Yoga may be appropriate if someone can lead the group
10:45-11:05 Sit in Silence
11:05-11:20 Preparation for meal & transition from food to labor
- Gather around altar of food and other items
- Ask participants to list all the hands that touch, for example, a tomato as it is planted by a farmer and trace its journey to being eaten on a hamburger in a fast food restaurant (remember planting, tending, picking, transporting, packaging, unwrapping, slicing, eating)
- Buddhist Meal Prayers: All participants say these together aloud
- Farmworker Communion: Pass around for participants to each read one paragraph aloud
1:20-12:00 Lunch
12:00-1:00 Silent Walking Meditation
Open the meditation by reading Cesar Chavez’s Fasts for Righteousness
1:00-1:30 Discussion–Politics of Food: Farmworker Issues
- Centering quote by Wendell Berry (below)
- Personal sharing by facilitators of how they got involved
- Farmworker statistics read aloud by participants by passing around sheet
- Farmworker quotes read aloud by participant volunteers
- Discussion and questions
Quote by Wendell Berry*:
Eaters…must understand that eating takes place inescapably in the world, that it is inescapably an agricultural act, and that how we eat determines, to a considerable extent, how the world is used.
* Page 249 from Food & Faith: Justice, Joy and Daily Bread, edited and compiled by Michael Schut of Earth Ministry, Denver, CO: Living the Good News, 2002
1:30-2 Closing
Farmworker issues are intertwined with farmer issues, environmental issues, consumer issues health issues and all is tied to our spirituality
- Participants brainstorm positive signs they have observed and offer alternatives for eating that is healthier spiritually. Examples might include: Community Supported Agriculture, new labor contract covering 8000 farmworkers in North Carolina offering them a voice for the first time ever, increase in organic produce, farmers’ markets etc.
- Closing reading (below)
- Closing moment of silence
Closing reading: A Word of Hope
Fundamentally, food and agriculture are about life: life for the hungry and for all who depend on farmers and farmworkers for what we eat every day. But they are also about life for farmworkers who risk their health to pick our food, sometimes not knowing what pesticides are in the field. They are about life for subsistence farmers in Africa trying to feed a family and make a meager living. They are about a way of life for farm families in the United States who are unable to meet debt payments and face selling a farm that has been in the family for generations. These reflections call all of us to make the protection of life and dignity the foundation for our choices on agriculture. We know these are not easy times, but as believers we have hope for the days ahead:
- We have the capacity to overcome hunger in our nation and around the world. What an achievement that would be!

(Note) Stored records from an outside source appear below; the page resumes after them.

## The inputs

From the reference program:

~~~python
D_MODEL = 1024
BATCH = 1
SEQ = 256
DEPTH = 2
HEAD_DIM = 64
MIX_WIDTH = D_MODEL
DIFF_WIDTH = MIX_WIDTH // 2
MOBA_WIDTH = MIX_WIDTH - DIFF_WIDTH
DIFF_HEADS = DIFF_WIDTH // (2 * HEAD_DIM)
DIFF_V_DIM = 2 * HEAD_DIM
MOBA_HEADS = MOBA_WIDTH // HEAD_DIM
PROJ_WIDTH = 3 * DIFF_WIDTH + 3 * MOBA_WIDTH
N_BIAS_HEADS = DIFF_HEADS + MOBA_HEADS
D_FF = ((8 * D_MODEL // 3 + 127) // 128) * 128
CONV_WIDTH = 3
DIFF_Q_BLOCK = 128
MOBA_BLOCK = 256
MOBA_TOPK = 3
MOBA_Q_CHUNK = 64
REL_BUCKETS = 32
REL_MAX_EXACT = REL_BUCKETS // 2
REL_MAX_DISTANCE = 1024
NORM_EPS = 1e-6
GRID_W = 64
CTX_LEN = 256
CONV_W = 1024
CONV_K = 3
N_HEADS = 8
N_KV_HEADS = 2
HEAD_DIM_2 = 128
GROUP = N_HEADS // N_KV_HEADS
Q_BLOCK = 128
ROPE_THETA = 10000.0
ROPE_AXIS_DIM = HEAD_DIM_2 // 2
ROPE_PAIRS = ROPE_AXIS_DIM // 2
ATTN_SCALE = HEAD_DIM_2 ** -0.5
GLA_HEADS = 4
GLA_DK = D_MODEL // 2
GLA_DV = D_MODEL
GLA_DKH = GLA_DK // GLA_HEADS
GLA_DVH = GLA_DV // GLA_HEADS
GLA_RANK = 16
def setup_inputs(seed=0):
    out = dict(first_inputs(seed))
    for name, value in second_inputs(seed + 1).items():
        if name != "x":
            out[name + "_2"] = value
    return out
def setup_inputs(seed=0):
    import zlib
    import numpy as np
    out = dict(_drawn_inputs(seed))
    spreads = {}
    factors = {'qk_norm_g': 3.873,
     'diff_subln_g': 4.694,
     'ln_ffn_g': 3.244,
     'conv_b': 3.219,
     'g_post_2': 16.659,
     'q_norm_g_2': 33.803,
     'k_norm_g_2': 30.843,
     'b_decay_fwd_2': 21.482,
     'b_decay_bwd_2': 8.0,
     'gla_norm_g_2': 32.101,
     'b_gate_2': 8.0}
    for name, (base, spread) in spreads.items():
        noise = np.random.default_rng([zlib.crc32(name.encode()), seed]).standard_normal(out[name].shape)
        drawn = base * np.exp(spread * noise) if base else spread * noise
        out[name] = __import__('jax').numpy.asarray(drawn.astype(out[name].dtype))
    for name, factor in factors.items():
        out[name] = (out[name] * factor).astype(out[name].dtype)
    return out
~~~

- We stand with farmers, particularly those who own small and family farms here and abroad, in their struggle to live with dignity, to preserve a way of life, and to strengthen rural communities.
- We insist that agricultural workers be treated with dignity–decent wages, safe working conditions, and a real voice in the workplace.
- We advocate for creation to protect the fields and streams, which are gifts of God.
- We find in our faith–the lessons of Genesis, the passion of the prophets, and the words and life of Jesus–the ultimate source of hope.
* from page 14 of For I was Hungry & You Gave Me Food: Catholic Reflections on Food, Farmers, and Farmworkers. US Conference of Catholic Bishops, Washington, DC 2003.